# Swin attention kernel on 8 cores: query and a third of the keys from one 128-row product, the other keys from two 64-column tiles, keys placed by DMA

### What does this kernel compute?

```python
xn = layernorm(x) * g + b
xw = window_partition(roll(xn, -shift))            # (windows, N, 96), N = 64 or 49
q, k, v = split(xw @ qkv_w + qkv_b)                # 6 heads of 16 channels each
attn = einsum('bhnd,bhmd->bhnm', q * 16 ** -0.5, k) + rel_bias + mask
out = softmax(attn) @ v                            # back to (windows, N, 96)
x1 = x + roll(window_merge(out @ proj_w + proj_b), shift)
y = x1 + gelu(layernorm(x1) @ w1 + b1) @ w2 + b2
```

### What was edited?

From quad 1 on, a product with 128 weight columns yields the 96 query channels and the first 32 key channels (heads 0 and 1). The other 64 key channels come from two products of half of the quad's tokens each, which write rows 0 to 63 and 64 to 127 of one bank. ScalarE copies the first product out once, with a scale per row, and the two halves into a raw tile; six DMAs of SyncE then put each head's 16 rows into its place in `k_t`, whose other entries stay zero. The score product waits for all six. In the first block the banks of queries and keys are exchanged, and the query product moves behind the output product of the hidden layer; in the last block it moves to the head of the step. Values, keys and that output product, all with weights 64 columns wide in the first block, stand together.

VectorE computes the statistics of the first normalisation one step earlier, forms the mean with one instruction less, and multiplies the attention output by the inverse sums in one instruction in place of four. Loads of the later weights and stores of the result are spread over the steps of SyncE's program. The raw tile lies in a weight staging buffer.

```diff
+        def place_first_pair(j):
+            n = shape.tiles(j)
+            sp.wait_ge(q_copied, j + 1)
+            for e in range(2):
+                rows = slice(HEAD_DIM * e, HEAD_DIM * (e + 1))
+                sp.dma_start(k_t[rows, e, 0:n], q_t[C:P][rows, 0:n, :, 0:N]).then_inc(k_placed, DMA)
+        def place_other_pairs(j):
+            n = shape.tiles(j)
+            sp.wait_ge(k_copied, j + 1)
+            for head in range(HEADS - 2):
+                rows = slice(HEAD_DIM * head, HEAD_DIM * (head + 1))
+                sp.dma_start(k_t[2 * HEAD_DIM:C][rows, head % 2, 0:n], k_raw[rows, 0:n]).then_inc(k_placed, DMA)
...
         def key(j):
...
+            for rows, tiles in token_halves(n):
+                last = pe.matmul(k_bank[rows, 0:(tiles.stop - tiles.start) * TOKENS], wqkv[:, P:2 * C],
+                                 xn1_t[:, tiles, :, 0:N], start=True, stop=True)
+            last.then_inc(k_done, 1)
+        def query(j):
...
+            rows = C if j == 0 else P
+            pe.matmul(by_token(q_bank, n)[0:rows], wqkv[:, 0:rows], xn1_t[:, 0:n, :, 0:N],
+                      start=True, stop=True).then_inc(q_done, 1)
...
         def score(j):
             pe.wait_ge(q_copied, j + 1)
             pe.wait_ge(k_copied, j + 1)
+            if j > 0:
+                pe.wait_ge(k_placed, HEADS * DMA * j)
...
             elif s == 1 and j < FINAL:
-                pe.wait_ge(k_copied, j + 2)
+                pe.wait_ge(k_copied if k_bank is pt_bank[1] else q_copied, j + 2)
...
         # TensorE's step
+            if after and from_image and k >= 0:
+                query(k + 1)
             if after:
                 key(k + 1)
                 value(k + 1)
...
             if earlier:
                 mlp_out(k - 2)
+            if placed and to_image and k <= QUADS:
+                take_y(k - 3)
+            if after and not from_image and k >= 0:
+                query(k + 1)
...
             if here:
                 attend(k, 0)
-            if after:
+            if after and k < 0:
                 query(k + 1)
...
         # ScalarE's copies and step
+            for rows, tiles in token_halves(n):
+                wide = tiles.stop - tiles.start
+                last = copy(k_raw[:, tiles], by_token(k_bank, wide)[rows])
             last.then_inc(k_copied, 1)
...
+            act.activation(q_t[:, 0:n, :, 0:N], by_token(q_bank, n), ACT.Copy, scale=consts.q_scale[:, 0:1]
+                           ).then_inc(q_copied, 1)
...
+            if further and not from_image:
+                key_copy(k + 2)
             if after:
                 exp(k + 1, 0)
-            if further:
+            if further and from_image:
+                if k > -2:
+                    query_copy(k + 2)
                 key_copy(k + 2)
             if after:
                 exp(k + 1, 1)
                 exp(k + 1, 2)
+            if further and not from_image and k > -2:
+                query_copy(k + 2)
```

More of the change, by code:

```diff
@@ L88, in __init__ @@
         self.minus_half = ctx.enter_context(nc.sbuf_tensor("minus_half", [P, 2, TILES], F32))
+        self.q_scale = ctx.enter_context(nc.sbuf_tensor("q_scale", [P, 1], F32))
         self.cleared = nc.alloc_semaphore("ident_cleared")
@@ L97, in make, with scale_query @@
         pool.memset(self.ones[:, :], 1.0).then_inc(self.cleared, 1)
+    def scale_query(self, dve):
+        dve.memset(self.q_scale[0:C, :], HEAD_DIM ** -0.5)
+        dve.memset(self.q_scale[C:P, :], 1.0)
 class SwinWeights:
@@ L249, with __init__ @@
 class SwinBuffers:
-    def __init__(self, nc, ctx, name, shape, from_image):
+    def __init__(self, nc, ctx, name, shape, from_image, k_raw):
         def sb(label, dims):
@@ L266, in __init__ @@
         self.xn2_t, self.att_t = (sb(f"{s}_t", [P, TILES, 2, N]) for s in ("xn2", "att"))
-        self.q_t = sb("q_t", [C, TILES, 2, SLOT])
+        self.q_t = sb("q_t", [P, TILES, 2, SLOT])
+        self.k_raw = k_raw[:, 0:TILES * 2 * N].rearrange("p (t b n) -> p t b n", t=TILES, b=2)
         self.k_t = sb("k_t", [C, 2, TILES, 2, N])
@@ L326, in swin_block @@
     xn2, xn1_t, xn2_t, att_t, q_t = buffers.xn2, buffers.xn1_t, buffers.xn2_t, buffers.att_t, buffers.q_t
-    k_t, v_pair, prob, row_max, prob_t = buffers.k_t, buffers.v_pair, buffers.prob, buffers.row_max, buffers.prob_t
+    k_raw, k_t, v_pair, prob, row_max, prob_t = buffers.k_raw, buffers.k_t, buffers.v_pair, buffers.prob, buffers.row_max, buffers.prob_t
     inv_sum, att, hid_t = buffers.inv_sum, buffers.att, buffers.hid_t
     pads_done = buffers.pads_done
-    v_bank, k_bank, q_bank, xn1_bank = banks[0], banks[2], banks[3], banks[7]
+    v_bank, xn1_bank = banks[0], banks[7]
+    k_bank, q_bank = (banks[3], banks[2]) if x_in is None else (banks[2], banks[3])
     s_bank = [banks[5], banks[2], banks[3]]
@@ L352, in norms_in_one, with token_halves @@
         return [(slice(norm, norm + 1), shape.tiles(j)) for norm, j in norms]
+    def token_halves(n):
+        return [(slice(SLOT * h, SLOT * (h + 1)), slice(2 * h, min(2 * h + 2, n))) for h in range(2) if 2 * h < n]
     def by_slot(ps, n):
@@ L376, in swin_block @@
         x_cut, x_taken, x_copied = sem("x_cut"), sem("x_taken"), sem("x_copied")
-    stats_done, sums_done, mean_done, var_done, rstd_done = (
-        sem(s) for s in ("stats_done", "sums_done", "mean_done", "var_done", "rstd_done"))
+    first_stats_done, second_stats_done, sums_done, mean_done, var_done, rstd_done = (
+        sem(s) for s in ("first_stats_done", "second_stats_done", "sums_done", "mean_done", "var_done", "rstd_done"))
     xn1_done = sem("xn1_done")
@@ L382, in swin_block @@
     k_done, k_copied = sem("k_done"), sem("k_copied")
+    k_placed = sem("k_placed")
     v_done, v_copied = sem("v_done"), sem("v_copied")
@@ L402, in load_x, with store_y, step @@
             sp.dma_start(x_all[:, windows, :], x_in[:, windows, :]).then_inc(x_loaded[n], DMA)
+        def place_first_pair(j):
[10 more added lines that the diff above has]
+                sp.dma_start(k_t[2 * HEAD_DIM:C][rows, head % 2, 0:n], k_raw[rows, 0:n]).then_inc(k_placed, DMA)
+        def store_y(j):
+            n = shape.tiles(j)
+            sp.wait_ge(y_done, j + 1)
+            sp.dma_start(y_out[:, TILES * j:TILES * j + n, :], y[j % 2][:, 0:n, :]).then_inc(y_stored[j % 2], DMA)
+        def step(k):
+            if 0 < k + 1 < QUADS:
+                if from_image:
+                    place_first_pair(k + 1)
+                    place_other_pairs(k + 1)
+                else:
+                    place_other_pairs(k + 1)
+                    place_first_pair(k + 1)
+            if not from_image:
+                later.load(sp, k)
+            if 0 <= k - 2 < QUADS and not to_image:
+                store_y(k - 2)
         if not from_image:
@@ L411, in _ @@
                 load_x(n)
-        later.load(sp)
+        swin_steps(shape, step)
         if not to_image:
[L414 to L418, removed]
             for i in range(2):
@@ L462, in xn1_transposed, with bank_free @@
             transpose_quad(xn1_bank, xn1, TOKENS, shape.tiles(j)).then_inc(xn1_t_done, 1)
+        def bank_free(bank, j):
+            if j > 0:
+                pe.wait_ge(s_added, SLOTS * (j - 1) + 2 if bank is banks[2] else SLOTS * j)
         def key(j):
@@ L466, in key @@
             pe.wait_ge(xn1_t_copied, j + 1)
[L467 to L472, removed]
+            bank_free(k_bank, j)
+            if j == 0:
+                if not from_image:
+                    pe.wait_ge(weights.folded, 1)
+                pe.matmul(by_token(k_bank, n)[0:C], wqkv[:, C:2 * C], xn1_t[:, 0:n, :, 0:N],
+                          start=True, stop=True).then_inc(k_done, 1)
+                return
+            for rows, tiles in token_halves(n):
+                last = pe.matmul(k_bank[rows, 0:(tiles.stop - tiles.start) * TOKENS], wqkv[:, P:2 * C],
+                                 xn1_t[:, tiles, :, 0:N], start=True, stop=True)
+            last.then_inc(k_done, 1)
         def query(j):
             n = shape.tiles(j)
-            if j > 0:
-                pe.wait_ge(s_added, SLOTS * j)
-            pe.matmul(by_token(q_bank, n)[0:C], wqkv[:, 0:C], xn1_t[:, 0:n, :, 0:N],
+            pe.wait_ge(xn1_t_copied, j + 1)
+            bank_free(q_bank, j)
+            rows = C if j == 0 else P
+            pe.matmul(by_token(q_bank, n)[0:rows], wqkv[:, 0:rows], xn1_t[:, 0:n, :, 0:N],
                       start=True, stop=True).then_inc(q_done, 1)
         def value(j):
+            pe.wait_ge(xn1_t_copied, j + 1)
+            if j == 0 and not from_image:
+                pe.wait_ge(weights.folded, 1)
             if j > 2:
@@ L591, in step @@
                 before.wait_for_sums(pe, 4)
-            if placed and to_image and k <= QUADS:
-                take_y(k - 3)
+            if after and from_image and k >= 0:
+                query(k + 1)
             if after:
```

──────────────────────────────

TASK ITEM: Count the lines in the entries above that hold the string "windows", and give that count without any other text.

ANSWER: 3